Heat produced at a combined heat/power station is cheap, primarily because of the utilization of the by-product heat from the electricity generating process. Another important aspect of the utilization of the heat that would otherwise be wasted is that there is about a 30 per cent reduction in fuel consumption compared with that needed to produce the same amount of heat and power at separate plants. There is, therefore, a significant benefit in the conservation of fuel resources and a significant reduction in the total amount of combustion products that are discharged into the atmosphere.
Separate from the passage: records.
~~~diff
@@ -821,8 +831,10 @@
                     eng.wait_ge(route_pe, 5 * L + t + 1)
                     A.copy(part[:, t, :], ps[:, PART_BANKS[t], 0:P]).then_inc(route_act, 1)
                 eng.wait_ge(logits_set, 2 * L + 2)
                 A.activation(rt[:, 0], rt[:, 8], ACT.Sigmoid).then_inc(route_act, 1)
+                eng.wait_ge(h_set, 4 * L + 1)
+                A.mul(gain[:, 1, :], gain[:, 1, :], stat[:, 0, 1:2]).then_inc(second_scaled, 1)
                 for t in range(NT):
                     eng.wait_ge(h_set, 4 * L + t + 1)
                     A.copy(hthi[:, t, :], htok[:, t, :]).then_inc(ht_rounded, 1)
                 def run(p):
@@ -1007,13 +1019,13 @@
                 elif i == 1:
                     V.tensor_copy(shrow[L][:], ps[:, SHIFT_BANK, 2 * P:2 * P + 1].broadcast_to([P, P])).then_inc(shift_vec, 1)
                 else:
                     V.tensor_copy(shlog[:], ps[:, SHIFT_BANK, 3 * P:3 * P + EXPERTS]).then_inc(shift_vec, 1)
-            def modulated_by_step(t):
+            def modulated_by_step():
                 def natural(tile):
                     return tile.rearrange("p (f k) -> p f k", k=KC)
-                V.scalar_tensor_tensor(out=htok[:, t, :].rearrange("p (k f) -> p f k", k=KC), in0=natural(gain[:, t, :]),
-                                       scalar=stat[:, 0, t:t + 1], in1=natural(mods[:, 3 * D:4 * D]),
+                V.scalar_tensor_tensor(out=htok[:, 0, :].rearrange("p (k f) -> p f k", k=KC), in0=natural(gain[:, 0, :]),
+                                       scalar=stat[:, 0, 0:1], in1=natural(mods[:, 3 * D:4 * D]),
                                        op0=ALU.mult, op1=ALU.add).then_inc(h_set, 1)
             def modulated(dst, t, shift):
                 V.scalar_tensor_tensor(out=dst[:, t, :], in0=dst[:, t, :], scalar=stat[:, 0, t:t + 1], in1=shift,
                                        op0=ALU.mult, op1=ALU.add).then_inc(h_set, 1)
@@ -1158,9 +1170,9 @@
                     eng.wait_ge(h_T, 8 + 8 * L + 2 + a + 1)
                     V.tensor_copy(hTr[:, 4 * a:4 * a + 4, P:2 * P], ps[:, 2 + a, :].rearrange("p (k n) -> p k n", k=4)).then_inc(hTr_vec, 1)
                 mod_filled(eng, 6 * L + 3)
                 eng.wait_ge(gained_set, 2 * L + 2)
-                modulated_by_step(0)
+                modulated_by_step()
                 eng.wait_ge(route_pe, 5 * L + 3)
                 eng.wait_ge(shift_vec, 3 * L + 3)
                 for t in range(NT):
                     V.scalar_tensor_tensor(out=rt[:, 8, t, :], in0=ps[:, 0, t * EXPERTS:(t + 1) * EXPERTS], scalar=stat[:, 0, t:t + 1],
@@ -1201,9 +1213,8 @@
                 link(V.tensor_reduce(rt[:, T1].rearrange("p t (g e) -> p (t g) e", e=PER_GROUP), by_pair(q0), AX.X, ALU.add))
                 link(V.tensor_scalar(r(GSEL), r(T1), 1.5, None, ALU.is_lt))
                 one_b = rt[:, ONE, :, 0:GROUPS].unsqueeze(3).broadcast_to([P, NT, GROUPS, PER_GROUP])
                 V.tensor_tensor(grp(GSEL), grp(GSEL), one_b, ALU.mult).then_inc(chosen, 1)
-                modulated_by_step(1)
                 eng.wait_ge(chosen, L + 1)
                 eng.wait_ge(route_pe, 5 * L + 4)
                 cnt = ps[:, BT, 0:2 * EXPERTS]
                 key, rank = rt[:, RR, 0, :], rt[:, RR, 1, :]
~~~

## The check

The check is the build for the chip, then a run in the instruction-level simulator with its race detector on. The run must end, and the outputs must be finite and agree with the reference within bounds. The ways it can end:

District heating systems utilizing by-product heat from power stations are very common in Russia. It is quite probable that similar systems will be built in Canada as more and more thermal power plants are needed. Building designers should keep this possibility in mind and plan heating systems that can be changed over to district heating supply when it becomes available.

Conclusion

As with any type of conservation, the conservation of fuel for space heating is primarily a matter of minimizing losses. It includes minimizing the amount of energy that leaves a building by conduction through the building envelope, air leakage or exhaust from the building, and the discharge of heat by the cooling system. It goes even further, and involves reducing wastage of heat from power stations by having the heat rejected at a sufficiently high temperature to enable it to be utilized for heating buildings. The implementation of all these concepts can result in very significant savings in the amount of fuel used for space heating in Canada.

References

  1. Brown, W. G. and D. G. Stephenson, District Heating for Canada. Presented at Annual General Meeting, Engineering Institute of Canada, Quebec, Sept.1971.
  2. D. G. Stephenson, Reflective Glazing Units. National Research Council of Canada, Division of Building Research, CBD 101, May 1968.